Thirteen years on, the scars of South Africa 2010 remain raw for French football. A new Netflix documentary, 'Watch the Bus: A French Football Mutiny', drags the entire disgrace back into the light, with unprecedented access to the key figures—manager Raymond Domenech, captain Patrice Evra, defender William Gallas, and others—who walk viewers through the implosion that turned Les Bleus into a global laughingstock. From bizarre astrology-based team selection to a venomous bus protest witnessed by stunned journalists, the film confirms long-whispered details and adds brutal new ones, painting a portrait of a squad at war with itself.

The France squad that landed in South Africa brimmed with talent: Nicolas Anelka, Franck Ribéry, Yoann Gourcuff (then dubbed 'the new Zidane'), Thierry Henry, and Gallas. Domenech, however, had already lost the dressing room long before kickoff. He had a notorious hostility toward the media, borne of the 2008 European Championship failure and the infamous Thierry Henry handball against Ireland that secured qualification. The manager’s decision to sever all press contact turned the camp into a pressure cooker. Inside it, Domenech leaned on astrology; in his own words, he systematically reduced the number of Scorpios in the squad, convinced their cosmic energy was disruptive. That eccentricity might have been harmless had results been good. They weren’t.

The opening 0-0 draw with Uruguay already exposed cracks. Domenech, by Evra’s account, vanished after the match, leaving players bewildered. The first real flashpoint came before the second group game against Mexico, when the manager informed Evra that Gourcuff would be dropped. The squad erupted. Against Mexico, the team labored; at halftime, Domenech hooked Anelka—a substitution that felt less tactical than personal. Gignac replaced him, but Mexico scored twice in the second half, leaving France needing a miracle against hosts South Africa. The real explosion, however, happened in the dressing room immediately after that defeat.

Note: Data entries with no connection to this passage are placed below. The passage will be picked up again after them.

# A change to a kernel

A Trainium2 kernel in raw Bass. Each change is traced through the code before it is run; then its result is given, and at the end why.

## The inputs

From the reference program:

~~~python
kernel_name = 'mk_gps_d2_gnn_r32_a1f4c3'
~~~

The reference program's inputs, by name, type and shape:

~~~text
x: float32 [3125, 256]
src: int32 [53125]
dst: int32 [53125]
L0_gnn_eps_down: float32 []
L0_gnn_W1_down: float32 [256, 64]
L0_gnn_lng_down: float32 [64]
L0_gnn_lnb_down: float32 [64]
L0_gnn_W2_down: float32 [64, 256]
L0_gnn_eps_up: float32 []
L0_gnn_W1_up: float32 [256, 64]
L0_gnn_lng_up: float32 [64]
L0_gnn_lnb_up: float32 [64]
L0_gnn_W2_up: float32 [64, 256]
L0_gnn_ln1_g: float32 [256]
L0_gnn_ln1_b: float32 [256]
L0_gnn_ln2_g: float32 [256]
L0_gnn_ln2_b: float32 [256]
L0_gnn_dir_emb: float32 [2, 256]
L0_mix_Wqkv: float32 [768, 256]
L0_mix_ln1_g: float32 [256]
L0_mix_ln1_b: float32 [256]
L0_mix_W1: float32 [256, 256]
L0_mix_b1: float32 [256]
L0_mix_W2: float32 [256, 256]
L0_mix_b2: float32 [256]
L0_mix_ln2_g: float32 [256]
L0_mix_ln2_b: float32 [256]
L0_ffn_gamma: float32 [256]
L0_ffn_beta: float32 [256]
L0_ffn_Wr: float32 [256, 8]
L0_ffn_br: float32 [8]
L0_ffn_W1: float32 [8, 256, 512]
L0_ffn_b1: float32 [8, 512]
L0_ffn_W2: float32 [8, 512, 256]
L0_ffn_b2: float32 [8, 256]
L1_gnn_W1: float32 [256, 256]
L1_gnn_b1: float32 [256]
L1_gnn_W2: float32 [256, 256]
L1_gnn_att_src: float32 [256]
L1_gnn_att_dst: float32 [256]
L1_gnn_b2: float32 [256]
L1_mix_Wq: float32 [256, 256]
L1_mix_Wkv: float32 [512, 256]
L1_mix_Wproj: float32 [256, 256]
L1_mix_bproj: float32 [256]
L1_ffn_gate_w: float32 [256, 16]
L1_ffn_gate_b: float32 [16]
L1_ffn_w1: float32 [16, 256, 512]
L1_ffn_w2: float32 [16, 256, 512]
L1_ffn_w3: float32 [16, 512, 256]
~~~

Domenech, steaming with fury, declared Anelka “a pain in the arse” and refused to address the team for 15 minutes, Evra recalls in the documentary. The manager’s fury centered on a phrase that L’Équipe splashed across its front page the next morning: “Go f*** yourself, you son of a bitch!” — allegedly Anelka’s words to his coach. Evra swears Anelka never uttered that specific insult, but the damage was done. The French Football Federation, led by president Jean-Pierre Escalettes, moved swiftly to expel Anelka from the tournament, a decision that lit the fuse on full-scale mutiny.

That expulsion triggered an extraordinary press conference, now immortalised in the documentary. With Escalettes at his side, captain Evra faced the cameras and delivered a line that shocked France: “The problem in the squad is not Anelka. It’s the traitor among us. We have to remove him from the group.” The inference was clear: someone inside the camp had leaked the fiery exchange to the media, and Evra held that mole responsible for the spiralling crisis. The next day, the players—acting collectively—informed Domenech they would boycott training in solidarity with Anelka. A statement read: “The France team, without exception, declares its opposition to the Federation’s decision to exclude Anelka. For this reason, they have decided not to take part in today’s training session.”

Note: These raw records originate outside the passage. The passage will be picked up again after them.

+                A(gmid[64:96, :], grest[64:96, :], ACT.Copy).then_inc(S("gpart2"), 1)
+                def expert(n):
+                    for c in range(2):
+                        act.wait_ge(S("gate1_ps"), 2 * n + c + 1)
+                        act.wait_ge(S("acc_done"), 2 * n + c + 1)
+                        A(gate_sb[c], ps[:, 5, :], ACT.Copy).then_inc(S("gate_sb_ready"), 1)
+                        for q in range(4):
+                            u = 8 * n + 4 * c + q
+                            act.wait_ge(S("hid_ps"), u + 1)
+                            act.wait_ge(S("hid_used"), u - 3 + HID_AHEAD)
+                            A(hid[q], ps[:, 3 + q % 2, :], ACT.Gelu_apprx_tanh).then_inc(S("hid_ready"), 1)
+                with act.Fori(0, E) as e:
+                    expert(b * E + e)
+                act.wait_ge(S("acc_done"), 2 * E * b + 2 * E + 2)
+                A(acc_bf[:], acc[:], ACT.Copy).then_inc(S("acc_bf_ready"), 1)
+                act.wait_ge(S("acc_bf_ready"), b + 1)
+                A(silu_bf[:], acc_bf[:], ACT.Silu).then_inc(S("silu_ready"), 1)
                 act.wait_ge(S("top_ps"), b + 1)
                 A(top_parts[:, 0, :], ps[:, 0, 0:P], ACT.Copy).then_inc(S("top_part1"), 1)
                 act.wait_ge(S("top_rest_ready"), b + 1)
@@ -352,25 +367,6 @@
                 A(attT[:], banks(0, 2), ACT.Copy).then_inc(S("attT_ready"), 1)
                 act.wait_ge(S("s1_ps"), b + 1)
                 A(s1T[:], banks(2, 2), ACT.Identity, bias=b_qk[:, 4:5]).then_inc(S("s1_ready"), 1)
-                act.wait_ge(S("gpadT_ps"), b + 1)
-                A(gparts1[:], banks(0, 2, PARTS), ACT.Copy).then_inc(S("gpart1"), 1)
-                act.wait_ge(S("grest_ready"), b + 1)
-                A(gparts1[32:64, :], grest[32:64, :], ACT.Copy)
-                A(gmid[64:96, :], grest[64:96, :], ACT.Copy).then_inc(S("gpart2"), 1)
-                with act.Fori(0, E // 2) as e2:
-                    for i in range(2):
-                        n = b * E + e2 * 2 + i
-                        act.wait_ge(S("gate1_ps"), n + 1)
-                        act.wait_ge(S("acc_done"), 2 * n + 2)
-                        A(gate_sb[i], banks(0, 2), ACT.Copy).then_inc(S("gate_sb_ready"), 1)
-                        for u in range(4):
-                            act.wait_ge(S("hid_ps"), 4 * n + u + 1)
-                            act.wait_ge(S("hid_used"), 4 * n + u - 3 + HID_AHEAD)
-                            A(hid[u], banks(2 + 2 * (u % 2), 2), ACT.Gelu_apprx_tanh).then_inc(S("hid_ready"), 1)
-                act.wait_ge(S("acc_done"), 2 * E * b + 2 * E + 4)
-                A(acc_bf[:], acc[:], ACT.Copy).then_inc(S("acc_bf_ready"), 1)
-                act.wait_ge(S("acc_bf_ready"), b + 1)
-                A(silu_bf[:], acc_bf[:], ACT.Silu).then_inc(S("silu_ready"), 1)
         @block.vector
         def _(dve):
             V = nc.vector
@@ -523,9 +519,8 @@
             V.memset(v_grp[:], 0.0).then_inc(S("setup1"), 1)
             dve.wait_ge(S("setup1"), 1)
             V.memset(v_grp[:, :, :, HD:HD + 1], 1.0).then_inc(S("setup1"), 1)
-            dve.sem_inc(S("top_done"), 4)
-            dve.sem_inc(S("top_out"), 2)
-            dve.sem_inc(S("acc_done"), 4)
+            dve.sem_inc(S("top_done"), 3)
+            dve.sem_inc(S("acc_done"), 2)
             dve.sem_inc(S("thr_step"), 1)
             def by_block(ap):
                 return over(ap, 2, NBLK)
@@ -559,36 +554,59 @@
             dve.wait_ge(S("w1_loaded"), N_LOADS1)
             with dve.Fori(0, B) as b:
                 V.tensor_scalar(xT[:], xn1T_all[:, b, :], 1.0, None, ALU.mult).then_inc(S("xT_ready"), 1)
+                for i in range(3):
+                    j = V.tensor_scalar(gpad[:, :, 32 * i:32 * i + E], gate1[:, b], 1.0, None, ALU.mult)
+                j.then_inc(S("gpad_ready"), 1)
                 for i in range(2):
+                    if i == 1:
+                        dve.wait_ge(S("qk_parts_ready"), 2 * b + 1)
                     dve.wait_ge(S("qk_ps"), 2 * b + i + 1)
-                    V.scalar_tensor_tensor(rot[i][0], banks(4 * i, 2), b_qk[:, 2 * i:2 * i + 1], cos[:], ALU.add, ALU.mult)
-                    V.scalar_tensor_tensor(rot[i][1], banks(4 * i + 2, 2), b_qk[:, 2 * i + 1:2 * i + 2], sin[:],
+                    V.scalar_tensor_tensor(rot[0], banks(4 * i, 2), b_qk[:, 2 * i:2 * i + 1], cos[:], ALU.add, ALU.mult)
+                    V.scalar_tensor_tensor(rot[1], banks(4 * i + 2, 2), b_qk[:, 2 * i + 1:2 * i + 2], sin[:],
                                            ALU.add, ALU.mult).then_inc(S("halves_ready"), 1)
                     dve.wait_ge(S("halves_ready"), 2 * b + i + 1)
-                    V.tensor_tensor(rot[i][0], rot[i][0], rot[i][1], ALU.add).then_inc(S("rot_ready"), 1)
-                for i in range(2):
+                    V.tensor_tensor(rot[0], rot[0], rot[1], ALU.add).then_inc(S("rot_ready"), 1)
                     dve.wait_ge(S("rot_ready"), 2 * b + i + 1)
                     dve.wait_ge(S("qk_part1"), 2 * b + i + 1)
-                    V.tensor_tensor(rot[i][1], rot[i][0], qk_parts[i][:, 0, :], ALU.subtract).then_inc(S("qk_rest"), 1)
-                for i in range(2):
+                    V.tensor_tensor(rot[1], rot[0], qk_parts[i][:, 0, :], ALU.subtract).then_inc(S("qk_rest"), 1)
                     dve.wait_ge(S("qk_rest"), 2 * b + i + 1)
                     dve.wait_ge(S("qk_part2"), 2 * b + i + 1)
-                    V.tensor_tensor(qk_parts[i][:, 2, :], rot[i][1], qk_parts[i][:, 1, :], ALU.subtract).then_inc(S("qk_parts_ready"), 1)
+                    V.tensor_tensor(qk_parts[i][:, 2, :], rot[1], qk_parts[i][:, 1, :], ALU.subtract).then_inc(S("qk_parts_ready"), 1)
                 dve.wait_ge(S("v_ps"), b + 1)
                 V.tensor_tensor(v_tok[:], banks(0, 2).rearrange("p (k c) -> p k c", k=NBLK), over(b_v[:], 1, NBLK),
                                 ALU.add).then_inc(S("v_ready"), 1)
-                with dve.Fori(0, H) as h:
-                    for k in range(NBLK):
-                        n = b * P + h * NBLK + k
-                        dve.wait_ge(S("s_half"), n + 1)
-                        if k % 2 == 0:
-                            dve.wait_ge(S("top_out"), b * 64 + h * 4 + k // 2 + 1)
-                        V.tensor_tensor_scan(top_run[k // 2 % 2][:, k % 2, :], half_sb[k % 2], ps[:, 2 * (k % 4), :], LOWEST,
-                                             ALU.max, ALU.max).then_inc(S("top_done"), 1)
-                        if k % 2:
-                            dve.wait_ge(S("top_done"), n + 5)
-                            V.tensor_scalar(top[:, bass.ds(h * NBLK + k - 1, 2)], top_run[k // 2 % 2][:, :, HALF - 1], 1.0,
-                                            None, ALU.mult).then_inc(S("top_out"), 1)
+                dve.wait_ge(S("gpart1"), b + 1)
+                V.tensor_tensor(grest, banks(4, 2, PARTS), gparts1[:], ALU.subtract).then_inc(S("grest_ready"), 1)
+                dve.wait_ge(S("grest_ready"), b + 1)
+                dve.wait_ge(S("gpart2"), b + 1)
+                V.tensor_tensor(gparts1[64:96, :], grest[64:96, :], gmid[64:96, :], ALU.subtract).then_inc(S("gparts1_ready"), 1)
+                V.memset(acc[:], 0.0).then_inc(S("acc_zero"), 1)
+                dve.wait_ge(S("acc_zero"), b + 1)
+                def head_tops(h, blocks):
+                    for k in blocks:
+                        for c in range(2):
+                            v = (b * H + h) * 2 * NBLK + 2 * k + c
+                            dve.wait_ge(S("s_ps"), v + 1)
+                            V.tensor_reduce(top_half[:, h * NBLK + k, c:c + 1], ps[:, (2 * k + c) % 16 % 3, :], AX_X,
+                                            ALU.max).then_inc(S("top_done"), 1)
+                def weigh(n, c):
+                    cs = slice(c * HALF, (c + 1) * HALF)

The images that followed became iconic for all the wrong reasons. The squad pulled up at the training field in the team bus, curtains drawn, refusing to disembark. A flummoxed Domenech had to physically confront the players on the bus, while the world’s media captured the surreal scene. The training session was abandoned, and the federation’s authority lay in tatters. One Domenech diary entry, excerpted in the film, captures his despair: “I can’t do this anymore. I want to cry, I want to disappear.”

When the final group game against South Africa arrived, the dressing room was a circus. Evra, the captain who had fronted the rebellion, was ruthlessly dropped from the starting XI. France lost 2-1 and exited the tournament in humiliating fashion, bottom of Group A with one point and one goal scored. The postmortem was swift and severe. Anelka received an 18-match international suspension—the heaviest punishment ever handed to a French player—effectively ending his national team career. Evra was banned for five matches and told he would never captain France again. Gourcuff’s mysterious benchings throughout the tournament were never satisfactorily explained, but the documentary implies Domenech simply lost faith in the playmaker because of the astrological data he so revered.

The ‘Watch the Bus’ documentary does more than recount events; it forces a reckoning with French football’s darkest hour. Evra, now older and reflective, acknowledges the lasting damage to his legacy. Domenech, unrepentant in many ways, still blames players’ egos and media intrusion. For French football, the fallout prompted a gradual cultural overhaul, culminating in the 2018 World Cup triumph under Didier Deschamps—a team built on collective spirit rather than superstar grandstanding. The film makes clear that the 2010 mutiny, though shameful, served as a necessary purification ritual, exorcising the demons that had plagued the national setup for years.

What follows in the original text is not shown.